La CPK-MB est le marqueur le plus précoce de nécrose myocardique. Elle atteint deux fois la normale une demi heure environ après l’accident. Au cours d'un IDM, les CPK-MB augmentent entre la 4ème et la 8ème heure, atteignent un pic entre la 12ème et la 18ème heure et retournent à des valeurs normales vers la 24ème heure.

Comme pour les CPK totales la fenêtre diagnostique optimale est entre la 12ème et la 24ème heure après le début de l'infarctus.

Le seuil diagnostic est de 6 à 12 U/l ou de 5 à 10 % de l'activité des CPK totales pour le dosage par immuno-inhibition et de 5-8 ng/ml pour le dosage pondéral.

Le dosage pondéral est nettement plus fiable pour le diagnostic précoce de l'infarctus du myocarde que le dosage par immuno-inhibition.

La définition OMS de l’infarctus de Septembre 2000 repose sur:

·  a.
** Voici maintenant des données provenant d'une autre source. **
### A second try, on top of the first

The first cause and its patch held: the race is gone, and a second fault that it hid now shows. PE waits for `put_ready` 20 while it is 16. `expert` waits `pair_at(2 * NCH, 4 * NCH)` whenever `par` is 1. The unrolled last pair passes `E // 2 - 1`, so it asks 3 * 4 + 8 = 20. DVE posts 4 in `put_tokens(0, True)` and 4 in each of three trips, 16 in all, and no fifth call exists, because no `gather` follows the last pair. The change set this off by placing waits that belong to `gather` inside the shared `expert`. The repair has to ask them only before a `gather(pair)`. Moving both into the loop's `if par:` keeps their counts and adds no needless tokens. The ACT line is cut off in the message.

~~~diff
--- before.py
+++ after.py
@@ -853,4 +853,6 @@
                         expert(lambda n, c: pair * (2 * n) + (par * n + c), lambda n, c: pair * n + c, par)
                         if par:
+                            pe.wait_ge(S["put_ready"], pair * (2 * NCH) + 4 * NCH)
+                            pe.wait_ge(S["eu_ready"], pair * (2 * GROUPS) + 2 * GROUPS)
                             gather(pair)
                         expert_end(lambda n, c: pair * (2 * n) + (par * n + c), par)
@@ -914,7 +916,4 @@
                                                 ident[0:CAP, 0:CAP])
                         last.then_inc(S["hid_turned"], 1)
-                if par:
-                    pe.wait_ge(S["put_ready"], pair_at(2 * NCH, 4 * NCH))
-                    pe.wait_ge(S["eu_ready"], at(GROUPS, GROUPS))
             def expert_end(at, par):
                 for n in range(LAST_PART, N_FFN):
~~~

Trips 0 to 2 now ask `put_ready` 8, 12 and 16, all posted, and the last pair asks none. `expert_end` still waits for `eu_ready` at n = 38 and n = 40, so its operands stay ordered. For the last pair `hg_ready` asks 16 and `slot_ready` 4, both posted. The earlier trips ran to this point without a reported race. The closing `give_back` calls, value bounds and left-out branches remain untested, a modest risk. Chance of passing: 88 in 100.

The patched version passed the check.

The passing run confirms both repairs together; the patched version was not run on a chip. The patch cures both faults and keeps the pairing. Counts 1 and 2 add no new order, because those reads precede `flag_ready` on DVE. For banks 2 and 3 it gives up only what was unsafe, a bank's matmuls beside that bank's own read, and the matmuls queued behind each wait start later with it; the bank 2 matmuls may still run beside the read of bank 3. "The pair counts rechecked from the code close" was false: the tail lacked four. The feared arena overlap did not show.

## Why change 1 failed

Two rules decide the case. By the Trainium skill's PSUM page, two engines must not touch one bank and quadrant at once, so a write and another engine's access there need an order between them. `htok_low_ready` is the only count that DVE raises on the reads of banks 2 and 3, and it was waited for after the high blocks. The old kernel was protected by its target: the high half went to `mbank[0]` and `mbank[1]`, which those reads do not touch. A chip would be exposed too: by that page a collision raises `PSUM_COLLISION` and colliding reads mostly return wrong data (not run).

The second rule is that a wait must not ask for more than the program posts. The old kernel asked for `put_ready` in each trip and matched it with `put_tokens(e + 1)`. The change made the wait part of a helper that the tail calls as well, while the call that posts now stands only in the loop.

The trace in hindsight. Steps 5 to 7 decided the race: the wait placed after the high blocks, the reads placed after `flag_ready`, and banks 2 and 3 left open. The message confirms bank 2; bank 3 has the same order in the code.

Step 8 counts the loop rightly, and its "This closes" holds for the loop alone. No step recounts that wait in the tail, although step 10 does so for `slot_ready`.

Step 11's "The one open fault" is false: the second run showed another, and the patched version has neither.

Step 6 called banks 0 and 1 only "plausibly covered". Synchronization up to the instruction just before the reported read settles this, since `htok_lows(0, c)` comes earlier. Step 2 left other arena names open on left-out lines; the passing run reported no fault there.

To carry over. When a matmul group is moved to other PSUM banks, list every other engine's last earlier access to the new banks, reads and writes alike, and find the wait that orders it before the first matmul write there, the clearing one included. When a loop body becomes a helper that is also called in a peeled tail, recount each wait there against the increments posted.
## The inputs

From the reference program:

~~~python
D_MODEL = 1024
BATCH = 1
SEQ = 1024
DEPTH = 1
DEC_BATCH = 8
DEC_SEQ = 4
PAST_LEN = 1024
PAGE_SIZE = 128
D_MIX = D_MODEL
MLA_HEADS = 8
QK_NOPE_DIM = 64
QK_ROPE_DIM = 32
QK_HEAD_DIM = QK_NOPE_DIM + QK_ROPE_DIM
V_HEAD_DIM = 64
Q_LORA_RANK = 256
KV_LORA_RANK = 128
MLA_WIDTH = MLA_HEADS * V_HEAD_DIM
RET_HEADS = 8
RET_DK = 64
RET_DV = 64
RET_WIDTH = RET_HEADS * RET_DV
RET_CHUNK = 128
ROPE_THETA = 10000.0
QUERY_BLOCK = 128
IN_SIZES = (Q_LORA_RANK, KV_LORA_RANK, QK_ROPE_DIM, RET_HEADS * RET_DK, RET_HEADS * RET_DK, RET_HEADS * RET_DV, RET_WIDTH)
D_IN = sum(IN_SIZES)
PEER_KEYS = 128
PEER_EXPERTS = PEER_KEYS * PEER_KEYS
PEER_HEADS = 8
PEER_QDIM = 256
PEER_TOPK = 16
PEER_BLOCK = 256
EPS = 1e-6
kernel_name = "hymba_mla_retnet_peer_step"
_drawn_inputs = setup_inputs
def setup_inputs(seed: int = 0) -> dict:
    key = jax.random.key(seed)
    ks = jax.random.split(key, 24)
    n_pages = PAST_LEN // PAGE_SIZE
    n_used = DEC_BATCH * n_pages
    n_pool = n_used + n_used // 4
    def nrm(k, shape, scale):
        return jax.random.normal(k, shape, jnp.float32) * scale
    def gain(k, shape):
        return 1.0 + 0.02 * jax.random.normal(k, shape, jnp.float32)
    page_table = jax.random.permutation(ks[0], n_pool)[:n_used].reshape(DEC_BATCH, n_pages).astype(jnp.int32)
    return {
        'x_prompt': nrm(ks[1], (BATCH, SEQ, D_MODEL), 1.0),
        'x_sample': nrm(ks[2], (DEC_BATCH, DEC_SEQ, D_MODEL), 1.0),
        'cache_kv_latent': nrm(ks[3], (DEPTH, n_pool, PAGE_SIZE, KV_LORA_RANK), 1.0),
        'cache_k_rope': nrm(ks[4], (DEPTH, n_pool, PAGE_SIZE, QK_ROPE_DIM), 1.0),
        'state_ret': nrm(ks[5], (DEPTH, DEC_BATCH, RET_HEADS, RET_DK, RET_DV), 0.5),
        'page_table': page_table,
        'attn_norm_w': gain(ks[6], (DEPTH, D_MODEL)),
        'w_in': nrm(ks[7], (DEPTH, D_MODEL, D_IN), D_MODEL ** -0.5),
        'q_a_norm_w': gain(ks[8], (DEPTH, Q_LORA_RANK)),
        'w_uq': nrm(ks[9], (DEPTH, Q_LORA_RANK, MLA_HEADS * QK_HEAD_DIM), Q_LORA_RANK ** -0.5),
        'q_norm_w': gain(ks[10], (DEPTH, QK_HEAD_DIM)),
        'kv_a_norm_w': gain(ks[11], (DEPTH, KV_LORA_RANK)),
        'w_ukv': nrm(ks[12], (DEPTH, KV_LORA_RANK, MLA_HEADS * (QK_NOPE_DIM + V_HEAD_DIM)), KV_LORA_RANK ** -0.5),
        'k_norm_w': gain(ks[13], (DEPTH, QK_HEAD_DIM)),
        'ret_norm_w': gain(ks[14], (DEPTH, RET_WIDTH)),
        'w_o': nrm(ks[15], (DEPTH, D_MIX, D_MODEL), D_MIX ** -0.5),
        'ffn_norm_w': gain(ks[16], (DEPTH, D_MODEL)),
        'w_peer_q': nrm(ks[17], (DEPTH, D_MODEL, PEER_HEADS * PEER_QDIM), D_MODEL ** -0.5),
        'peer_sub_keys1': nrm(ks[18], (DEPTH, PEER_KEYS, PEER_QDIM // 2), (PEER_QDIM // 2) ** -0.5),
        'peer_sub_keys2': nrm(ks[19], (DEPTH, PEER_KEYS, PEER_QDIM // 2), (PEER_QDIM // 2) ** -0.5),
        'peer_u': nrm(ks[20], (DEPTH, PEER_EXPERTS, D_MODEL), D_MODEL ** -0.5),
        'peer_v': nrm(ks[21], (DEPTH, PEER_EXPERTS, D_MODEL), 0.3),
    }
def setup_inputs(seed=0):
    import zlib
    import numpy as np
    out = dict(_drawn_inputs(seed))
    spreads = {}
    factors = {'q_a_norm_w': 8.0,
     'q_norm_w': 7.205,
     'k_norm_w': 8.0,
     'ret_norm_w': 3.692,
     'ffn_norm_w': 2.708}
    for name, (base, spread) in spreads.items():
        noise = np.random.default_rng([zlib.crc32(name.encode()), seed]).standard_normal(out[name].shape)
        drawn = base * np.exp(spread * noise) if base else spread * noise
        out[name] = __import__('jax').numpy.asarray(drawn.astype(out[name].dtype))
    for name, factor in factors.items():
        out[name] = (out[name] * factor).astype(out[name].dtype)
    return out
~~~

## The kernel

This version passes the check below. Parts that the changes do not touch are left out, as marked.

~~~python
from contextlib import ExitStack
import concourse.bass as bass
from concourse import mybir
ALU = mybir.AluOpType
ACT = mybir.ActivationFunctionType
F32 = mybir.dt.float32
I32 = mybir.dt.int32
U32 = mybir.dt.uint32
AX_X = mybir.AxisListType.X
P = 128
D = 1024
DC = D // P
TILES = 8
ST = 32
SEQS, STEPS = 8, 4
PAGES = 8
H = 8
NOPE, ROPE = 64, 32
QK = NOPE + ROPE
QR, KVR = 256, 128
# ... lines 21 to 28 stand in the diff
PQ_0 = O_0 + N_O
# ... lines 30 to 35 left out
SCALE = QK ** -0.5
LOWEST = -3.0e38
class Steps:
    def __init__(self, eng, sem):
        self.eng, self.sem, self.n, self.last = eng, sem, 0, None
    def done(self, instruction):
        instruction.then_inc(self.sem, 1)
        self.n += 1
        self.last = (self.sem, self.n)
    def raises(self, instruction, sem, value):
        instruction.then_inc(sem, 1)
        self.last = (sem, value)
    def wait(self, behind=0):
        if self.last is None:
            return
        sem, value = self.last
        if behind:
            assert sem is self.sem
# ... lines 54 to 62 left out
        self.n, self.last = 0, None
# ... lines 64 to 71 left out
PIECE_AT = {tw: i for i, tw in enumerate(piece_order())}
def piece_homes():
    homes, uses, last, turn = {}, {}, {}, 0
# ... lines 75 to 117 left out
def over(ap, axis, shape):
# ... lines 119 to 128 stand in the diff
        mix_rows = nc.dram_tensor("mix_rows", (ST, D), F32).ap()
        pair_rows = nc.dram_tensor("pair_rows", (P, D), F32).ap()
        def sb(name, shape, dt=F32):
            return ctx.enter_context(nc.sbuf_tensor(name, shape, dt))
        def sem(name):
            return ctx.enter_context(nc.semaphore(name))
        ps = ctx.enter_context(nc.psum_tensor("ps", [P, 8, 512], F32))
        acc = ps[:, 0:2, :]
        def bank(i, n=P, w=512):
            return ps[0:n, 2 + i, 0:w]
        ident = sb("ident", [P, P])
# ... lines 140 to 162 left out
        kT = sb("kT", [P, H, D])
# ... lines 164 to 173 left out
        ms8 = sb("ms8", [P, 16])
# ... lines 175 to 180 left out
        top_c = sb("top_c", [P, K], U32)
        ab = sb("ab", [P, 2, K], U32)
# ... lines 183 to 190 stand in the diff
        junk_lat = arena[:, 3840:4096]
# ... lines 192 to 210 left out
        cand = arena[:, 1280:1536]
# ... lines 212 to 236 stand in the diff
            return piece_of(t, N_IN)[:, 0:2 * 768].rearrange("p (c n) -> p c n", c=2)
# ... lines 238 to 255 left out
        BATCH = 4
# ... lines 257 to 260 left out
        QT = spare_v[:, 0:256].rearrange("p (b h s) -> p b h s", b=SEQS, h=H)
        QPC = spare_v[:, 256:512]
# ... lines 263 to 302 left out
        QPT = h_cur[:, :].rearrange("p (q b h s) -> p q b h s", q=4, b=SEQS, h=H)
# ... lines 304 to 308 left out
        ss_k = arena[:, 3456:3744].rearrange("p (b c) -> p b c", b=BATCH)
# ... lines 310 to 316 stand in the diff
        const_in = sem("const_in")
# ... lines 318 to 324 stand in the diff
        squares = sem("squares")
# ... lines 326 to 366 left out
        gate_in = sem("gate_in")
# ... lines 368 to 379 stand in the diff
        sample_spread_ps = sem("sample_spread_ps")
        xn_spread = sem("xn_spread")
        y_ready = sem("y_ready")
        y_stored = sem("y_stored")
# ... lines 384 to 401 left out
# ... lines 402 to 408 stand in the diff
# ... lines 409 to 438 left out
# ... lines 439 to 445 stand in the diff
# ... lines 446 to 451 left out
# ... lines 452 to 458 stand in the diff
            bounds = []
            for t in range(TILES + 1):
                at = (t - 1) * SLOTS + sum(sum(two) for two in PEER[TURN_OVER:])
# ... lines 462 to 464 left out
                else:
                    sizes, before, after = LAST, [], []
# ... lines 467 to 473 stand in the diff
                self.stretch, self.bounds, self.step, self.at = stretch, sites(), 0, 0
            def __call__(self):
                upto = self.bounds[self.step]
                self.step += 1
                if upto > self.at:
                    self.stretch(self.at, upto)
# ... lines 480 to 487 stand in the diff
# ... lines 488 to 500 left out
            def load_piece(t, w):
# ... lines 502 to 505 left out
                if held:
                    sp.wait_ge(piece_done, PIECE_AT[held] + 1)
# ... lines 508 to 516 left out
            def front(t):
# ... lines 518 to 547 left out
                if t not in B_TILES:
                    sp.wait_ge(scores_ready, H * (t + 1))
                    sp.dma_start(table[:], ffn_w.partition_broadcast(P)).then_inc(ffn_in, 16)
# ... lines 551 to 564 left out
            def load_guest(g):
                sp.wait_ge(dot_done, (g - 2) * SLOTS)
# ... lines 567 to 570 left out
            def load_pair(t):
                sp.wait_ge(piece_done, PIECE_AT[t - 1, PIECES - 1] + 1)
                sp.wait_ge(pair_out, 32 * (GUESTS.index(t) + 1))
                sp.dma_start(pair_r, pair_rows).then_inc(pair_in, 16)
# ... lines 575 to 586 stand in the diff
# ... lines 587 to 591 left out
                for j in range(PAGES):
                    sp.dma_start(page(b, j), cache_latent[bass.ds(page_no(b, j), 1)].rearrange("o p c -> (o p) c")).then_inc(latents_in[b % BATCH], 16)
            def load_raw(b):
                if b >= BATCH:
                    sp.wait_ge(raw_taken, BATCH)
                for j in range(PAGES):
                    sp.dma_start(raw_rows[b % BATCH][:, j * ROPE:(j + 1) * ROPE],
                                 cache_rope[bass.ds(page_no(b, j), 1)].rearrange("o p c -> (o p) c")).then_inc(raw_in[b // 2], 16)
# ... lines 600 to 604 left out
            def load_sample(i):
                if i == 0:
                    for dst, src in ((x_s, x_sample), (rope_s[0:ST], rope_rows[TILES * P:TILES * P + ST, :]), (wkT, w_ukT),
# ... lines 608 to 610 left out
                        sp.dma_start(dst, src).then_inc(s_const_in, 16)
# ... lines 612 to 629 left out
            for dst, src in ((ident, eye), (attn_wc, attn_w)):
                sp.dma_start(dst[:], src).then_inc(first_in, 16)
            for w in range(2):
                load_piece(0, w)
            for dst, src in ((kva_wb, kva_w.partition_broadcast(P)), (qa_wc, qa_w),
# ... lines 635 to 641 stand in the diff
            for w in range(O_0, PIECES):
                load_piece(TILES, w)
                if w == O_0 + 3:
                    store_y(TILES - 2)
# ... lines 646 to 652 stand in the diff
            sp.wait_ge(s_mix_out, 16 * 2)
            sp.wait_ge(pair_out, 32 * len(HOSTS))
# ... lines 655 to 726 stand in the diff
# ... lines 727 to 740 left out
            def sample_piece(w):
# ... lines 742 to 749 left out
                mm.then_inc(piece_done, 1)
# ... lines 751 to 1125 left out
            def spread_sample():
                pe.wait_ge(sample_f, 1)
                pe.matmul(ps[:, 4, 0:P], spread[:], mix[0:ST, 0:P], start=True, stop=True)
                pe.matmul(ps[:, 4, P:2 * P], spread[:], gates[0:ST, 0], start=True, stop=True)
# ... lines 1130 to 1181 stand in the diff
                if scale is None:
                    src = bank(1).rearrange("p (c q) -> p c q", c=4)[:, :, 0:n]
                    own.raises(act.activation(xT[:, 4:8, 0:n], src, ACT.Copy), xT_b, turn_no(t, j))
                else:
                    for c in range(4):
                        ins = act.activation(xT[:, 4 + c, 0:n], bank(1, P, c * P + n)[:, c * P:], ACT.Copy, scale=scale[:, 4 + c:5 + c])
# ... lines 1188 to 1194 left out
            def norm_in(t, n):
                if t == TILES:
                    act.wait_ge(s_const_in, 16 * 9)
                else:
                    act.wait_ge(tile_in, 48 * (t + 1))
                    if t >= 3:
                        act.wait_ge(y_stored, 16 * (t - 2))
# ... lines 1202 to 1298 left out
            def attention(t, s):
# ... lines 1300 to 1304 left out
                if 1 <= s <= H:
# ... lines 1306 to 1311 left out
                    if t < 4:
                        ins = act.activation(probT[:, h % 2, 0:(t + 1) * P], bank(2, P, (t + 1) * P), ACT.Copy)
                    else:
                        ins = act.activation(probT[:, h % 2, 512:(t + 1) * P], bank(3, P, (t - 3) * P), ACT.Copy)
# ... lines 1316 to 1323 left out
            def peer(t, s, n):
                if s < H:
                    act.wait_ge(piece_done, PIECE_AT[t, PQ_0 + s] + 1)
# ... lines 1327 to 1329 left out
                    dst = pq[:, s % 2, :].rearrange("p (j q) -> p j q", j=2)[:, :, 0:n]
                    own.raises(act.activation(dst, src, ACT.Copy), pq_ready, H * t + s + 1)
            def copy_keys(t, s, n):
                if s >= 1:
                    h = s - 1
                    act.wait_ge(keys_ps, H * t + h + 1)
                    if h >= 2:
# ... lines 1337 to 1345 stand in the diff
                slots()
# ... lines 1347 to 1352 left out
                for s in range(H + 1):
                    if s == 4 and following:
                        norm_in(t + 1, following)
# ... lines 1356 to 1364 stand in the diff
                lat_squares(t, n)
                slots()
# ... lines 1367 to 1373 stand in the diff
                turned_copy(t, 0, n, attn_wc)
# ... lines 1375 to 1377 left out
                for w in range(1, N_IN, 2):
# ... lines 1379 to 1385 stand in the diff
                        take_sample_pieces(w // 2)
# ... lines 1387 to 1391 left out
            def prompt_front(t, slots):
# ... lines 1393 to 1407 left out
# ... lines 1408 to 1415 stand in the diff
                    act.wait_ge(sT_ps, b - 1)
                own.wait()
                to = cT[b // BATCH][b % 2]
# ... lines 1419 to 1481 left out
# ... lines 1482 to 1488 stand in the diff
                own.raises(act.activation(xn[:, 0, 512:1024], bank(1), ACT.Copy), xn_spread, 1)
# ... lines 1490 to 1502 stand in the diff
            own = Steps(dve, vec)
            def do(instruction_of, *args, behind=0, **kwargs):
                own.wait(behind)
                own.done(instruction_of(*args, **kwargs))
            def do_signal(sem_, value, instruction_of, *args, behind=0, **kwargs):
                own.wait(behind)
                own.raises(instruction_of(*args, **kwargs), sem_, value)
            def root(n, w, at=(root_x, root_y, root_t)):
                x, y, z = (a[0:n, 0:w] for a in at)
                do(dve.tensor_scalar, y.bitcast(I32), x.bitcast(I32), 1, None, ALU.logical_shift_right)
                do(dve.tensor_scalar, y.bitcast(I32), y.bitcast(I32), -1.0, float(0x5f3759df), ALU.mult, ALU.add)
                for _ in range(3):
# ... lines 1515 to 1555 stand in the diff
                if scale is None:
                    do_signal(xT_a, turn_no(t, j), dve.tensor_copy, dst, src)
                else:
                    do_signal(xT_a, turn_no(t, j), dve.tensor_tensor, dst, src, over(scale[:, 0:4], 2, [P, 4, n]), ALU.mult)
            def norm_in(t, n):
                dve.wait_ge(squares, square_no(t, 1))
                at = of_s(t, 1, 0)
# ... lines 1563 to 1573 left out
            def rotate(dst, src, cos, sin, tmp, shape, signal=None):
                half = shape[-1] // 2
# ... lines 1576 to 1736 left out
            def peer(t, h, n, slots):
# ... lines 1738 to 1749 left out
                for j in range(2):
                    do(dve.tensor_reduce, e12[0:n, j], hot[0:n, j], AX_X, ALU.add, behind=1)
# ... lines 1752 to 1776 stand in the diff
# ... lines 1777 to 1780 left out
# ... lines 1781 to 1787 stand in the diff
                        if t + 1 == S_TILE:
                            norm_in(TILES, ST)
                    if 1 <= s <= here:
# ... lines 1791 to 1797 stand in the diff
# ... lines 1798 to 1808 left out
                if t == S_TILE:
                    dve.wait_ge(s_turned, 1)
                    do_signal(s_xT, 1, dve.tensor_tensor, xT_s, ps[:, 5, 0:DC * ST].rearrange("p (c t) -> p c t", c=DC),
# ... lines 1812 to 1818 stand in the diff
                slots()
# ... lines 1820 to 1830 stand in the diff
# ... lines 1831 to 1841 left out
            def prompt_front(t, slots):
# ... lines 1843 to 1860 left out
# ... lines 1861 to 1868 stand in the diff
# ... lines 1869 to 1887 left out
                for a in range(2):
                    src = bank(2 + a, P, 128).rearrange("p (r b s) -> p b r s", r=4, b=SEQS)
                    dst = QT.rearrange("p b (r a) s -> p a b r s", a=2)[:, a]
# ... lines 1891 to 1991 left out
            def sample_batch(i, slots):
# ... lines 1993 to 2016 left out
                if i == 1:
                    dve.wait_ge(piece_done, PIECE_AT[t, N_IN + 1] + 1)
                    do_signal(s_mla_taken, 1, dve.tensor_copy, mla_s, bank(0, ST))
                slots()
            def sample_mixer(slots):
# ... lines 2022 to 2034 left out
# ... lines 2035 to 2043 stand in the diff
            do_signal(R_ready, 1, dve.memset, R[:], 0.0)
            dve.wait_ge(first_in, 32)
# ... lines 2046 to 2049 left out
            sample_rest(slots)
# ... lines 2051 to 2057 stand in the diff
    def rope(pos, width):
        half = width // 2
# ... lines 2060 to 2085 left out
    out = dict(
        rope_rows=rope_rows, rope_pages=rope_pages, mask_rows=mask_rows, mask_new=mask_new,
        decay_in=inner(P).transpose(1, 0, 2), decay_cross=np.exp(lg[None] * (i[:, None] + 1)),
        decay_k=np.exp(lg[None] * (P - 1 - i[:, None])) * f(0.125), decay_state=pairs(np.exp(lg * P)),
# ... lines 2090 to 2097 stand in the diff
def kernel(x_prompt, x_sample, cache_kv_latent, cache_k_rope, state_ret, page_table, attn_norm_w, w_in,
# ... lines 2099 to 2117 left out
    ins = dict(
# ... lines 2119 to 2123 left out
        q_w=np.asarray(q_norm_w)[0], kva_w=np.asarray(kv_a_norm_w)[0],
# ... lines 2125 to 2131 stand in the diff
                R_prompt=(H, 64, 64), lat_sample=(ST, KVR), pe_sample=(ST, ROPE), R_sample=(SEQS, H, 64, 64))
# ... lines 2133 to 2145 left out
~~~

Critère principal

  • Une élévation suivie d’une décroissance de la CPK-MB  ou de la troponine.

·  b. Critères associés :

  • Une douleur thoracique ou une modification du tracé ECG évocatrice de nécrose.

b) La myoglobine 

La myoglobine est une protéine de faible poids moléculaire issue de l'hème des cellules musculaires. Elle apporte l’oxygène nécessaire à la contraction des cellules des muscles cardiaques et squelettiques. Elle constitue un marqueur de nécrose cellulaire irréversible dont le taux sérique augmente précocement après le début de l'infarctus.

Sa demi-vie, très brève, lui permet de refléter étroitement l'évolution de l'infarctus.

Dans une population de sujets normaux, la myoglobinémie est de 6 à 85 ng/ml. Le seuil diagnostique est fixé entre 70 et 90 ng/ml.

Bonne spécificité cardiaque pour le diagnostic de l’IDM ou son suivi, mais pas parfaite.

Cinétique: Détectable dans les 3 à 6 heures qui suivent le début d’un l’IDM.

Indications:   Lors d’un IDM, elle augmente de façon très précoce.

Il faut savoir répéter ces tests. Intérêt dans la recherche d’une récidive précoce.

Suivi de reperfusion:

Moyen non invasif et facile à utiliser d’apprécier la qualité de la reperfusion.

Estimation de la taille de l’infarctus: élément important du pronostic.

Diagnostic rétrospectif d’infarctus:

Aucun intérêt contrairement aux troponines.

Valeurs usuelles:   30 mcg/l

Valeurs pathologiques:

Peu spécifique comme la CK-MB.

  •  > 90 mcg/l est le signe d’une lésion musculaire.

  • IDM  jusqu’à 1000 mcg/l

Autres pathologies:

Insuffisance rénale, embolie pulmonaire, brûlure, traumatismes, myopathies, rhabdomyolyses, injection IM.

CONCLUSION: 

Une aide précieuse dans le diagnostic très précoce d’une nécrose myocardique.